Supreme Court refuses damages to refugee wrongly prosecuted for illegal entry
Shortly after Christmas in 2009, a young woman from
Somalia flew into Stanstead and claimed asylum. She had just turned 18.
As later accepted by the Home Office, she had
experienced severe depredations in her home country. This included her rape at
the age of six in the presence of her disabled mother, and the murder of both
of her parents. She fled Somalia in 2008, initially to Yemen, where she spent
the next year.
She was eventually able to fly to Europe with the
help of an agent, who provided a British passport to facilitate her entry into
the UK.
After claiming asylum, the young woman from Somalia
was prosecuted for possession of an identity document which did not belong to
her.
Welcome
to Britain
When refugees flee persecution, it is rare that they
will have the correct paperwork.

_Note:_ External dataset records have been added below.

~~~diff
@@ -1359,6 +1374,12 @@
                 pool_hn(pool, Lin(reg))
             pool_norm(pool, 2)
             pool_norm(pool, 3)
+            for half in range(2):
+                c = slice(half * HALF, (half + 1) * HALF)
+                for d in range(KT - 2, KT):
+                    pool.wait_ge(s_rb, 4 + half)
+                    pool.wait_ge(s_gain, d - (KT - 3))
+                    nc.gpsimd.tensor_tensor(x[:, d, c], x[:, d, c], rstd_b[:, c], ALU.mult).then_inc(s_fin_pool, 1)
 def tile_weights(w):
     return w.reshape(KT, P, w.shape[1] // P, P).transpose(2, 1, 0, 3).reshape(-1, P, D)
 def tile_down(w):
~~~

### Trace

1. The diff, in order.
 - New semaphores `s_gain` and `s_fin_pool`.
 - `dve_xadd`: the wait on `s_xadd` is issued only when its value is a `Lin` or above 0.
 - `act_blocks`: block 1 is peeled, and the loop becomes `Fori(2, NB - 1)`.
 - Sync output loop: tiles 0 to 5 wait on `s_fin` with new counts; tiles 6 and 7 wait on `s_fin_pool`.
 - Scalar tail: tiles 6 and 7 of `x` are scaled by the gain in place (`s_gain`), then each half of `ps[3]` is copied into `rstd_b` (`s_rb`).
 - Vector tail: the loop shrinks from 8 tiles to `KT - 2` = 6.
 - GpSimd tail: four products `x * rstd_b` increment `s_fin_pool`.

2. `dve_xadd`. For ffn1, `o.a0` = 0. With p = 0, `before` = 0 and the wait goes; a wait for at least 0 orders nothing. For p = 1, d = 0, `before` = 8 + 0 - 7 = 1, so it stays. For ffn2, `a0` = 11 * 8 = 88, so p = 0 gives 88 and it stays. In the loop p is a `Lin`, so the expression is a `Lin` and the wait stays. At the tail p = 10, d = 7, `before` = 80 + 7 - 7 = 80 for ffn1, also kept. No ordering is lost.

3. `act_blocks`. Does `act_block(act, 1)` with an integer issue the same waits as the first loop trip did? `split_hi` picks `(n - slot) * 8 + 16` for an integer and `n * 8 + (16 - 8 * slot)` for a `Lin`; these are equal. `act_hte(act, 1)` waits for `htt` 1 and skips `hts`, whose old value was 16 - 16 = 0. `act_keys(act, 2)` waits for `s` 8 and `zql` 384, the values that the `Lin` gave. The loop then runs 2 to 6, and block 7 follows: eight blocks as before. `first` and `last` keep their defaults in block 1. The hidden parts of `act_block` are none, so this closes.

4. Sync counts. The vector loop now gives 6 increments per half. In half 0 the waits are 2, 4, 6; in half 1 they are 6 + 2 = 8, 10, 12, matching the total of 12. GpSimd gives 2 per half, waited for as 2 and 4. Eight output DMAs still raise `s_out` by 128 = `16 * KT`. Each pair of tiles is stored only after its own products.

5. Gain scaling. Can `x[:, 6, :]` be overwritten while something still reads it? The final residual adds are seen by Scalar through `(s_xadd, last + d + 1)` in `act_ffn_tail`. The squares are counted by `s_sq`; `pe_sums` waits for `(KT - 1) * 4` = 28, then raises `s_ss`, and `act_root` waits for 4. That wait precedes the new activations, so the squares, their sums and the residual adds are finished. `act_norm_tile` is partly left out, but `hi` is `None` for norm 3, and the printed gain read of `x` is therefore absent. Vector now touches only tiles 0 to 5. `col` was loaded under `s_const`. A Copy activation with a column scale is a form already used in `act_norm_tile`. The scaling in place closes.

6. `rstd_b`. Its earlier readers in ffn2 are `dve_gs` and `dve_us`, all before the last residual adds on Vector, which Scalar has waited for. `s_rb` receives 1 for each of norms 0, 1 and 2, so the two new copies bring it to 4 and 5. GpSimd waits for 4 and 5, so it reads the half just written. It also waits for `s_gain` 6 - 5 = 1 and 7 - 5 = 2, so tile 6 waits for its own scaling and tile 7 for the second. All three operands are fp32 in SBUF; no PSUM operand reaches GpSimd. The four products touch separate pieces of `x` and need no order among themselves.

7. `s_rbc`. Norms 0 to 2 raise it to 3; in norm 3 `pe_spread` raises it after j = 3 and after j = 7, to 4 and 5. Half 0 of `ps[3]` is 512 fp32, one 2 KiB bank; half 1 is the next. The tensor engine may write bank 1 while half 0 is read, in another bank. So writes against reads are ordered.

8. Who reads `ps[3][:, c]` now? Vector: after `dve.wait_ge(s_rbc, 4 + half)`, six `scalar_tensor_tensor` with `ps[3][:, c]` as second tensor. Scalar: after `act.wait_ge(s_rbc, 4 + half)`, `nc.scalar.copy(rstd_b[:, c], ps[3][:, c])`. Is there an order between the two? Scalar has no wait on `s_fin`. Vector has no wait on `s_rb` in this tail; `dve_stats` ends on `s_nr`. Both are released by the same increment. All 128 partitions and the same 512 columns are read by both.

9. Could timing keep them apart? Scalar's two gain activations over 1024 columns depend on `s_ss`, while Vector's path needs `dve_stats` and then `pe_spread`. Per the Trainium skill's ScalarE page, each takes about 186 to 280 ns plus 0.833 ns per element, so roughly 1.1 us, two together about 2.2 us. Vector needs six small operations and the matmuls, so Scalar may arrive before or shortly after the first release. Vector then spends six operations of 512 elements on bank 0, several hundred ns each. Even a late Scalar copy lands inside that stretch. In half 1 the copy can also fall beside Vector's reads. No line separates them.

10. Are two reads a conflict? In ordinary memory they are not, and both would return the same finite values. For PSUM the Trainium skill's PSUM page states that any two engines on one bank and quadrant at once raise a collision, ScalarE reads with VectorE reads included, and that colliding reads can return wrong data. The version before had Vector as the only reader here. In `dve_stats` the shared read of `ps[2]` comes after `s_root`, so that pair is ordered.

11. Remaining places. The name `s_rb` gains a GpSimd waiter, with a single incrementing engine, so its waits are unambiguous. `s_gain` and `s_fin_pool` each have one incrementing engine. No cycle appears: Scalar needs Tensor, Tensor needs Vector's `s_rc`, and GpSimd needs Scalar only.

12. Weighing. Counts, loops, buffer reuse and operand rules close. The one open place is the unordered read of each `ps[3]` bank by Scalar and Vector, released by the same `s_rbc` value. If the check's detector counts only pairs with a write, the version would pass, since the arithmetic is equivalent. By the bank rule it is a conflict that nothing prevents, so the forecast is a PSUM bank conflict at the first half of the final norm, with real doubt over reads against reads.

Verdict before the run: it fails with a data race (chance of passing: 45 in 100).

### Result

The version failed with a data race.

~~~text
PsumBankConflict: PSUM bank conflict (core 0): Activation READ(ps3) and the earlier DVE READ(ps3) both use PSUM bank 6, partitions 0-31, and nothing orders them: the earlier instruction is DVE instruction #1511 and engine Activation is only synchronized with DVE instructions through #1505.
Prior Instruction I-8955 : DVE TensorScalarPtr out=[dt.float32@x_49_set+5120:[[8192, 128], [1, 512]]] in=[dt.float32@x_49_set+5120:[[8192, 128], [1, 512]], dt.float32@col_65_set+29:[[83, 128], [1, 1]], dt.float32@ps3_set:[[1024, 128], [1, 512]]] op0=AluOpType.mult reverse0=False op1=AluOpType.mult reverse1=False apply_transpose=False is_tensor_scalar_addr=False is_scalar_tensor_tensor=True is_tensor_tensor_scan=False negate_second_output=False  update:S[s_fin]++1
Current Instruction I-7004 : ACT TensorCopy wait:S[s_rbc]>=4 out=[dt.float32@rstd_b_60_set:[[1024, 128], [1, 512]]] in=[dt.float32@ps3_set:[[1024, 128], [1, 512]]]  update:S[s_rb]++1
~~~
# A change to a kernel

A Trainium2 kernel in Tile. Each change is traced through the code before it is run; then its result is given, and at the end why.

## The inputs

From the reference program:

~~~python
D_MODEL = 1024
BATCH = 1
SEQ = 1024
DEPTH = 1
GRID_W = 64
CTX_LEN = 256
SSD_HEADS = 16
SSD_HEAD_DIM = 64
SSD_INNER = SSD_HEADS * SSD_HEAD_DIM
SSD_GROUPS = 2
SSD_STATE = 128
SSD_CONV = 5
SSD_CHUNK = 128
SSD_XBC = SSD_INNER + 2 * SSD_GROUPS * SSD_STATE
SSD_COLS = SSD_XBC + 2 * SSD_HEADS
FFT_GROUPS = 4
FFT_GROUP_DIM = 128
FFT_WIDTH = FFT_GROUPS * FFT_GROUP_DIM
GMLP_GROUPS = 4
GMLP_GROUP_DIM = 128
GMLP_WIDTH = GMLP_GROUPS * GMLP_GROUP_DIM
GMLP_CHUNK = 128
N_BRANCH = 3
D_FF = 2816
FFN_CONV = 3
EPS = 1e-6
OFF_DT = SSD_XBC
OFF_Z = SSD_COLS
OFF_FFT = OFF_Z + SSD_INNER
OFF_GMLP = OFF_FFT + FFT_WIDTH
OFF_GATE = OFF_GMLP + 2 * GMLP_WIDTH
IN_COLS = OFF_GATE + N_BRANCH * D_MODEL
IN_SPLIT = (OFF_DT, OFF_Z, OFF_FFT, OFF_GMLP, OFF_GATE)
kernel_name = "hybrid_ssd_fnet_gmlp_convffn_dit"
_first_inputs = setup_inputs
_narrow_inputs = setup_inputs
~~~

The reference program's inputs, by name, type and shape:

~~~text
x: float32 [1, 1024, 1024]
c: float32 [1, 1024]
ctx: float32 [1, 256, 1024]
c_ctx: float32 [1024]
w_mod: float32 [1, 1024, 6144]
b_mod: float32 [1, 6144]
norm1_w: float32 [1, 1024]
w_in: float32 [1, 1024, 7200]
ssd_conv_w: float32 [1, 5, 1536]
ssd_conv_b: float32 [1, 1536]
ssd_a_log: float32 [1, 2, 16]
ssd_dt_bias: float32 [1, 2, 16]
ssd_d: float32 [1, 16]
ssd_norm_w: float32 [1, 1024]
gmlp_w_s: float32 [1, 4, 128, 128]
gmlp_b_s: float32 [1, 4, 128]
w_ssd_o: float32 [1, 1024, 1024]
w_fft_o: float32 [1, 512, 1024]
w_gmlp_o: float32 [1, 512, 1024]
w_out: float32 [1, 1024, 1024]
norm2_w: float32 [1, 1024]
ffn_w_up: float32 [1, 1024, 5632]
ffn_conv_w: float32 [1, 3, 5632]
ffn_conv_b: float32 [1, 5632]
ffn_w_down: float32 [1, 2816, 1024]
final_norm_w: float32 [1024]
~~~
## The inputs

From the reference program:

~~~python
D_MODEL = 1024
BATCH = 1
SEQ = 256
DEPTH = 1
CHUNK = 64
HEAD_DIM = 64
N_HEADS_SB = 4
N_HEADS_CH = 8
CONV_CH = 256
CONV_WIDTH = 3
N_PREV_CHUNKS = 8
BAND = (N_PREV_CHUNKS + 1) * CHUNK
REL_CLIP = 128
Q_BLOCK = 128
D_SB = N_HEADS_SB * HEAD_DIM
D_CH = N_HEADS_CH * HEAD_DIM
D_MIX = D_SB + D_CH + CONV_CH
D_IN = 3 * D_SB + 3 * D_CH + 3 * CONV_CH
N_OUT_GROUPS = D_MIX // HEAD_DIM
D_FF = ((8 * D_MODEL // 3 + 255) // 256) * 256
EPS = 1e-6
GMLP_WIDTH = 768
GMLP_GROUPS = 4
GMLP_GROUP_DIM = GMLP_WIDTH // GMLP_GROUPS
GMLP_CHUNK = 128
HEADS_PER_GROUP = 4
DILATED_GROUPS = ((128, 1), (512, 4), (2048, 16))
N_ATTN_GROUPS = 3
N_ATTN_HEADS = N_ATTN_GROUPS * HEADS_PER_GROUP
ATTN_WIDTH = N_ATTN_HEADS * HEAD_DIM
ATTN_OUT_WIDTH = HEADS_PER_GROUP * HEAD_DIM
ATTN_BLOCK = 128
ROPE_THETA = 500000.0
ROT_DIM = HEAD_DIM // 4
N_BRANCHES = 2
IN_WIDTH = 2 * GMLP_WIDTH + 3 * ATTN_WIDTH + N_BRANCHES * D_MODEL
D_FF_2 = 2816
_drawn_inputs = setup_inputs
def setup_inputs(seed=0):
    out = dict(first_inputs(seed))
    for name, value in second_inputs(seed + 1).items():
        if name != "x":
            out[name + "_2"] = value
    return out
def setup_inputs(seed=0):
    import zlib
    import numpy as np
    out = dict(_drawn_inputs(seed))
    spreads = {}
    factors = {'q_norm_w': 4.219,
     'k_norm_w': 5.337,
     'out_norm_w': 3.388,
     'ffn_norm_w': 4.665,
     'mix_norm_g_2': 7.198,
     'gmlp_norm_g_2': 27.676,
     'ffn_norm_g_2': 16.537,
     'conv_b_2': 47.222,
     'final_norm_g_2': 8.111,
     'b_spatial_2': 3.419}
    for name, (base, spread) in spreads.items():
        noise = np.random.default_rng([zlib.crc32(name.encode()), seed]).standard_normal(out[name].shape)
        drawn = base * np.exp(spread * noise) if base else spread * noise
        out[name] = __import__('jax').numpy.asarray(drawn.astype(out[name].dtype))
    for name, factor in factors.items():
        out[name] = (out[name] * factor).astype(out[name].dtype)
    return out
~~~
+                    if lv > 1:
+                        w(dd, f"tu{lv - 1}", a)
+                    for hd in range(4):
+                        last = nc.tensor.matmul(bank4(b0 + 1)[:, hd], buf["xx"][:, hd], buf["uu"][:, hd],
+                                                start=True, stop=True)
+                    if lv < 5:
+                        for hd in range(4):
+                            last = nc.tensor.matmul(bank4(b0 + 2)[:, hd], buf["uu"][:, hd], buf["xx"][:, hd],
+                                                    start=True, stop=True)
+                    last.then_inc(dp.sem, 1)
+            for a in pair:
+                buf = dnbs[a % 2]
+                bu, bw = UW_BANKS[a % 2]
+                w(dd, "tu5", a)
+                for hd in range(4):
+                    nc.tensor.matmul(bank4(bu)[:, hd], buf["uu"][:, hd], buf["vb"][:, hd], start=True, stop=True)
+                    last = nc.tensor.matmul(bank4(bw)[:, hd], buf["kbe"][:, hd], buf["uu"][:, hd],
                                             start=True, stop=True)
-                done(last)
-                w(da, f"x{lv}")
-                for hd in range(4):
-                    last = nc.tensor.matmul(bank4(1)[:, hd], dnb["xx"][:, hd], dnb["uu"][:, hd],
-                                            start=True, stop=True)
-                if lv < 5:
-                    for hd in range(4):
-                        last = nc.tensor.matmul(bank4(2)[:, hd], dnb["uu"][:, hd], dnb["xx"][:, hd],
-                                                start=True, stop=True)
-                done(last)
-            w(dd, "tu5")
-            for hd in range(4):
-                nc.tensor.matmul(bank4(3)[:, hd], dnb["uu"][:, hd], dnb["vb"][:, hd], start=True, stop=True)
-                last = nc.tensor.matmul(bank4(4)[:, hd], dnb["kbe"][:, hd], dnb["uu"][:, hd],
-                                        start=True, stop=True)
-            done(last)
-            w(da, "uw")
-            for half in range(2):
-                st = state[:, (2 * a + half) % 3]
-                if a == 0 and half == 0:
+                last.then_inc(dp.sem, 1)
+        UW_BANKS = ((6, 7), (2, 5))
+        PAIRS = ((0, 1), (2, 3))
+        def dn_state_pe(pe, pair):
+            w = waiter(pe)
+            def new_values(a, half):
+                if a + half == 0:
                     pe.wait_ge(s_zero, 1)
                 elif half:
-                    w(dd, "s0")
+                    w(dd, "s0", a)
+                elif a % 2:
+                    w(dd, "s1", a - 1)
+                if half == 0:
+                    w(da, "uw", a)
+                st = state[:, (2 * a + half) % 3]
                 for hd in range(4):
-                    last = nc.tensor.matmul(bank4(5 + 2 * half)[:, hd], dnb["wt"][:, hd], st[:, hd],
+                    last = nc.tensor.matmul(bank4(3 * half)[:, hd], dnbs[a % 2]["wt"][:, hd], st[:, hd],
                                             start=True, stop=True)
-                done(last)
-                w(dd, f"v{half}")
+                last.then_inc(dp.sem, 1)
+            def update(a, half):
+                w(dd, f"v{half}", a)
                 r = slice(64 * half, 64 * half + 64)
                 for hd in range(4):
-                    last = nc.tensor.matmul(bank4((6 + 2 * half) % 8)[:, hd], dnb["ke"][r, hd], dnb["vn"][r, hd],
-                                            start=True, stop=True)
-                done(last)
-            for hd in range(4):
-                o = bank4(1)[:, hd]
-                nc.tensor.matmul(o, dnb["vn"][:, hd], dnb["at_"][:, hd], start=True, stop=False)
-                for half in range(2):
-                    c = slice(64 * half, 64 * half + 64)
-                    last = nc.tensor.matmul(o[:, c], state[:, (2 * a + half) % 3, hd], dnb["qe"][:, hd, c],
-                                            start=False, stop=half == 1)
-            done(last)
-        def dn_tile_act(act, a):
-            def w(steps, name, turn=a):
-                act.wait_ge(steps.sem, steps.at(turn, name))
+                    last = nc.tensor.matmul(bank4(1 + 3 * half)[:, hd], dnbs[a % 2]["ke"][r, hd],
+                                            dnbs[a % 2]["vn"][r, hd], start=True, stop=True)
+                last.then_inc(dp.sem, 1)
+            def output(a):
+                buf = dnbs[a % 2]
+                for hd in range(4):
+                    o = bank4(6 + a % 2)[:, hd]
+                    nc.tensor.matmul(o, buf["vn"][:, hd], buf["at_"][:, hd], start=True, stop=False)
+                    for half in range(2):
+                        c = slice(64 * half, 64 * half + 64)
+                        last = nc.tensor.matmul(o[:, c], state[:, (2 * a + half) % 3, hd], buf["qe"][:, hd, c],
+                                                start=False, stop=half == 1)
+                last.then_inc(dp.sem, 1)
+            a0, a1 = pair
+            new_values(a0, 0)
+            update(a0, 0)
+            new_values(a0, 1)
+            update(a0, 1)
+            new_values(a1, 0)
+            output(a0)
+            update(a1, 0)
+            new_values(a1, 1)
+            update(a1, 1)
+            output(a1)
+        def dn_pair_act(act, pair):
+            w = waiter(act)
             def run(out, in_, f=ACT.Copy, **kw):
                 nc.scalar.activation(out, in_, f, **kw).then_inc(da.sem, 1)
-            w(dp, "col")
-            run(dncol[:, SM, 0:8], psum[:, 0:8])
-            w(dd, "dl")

It will sometimes be the case that individuals
have to forge documents in order to enter a country of safety, or pay someone
(often an agent) to supply a document that does not belong to them.
Unsurprisingly, being in possession of a document
that does not belong to you, with the intention of using it to establish your
own identity, is illegal. In fact, it is punishable by up to 10 years in prison
by s.4 Identity Documents Act 2010.
However, the law also recognizes that those fleeing
persecutions may have to resort to deception such as possession and use of
false papers in order to make good their escape.
Article 31 of the Refugee Convention 1951 prohibits
contracting states from imposing penalties for illegal entrance.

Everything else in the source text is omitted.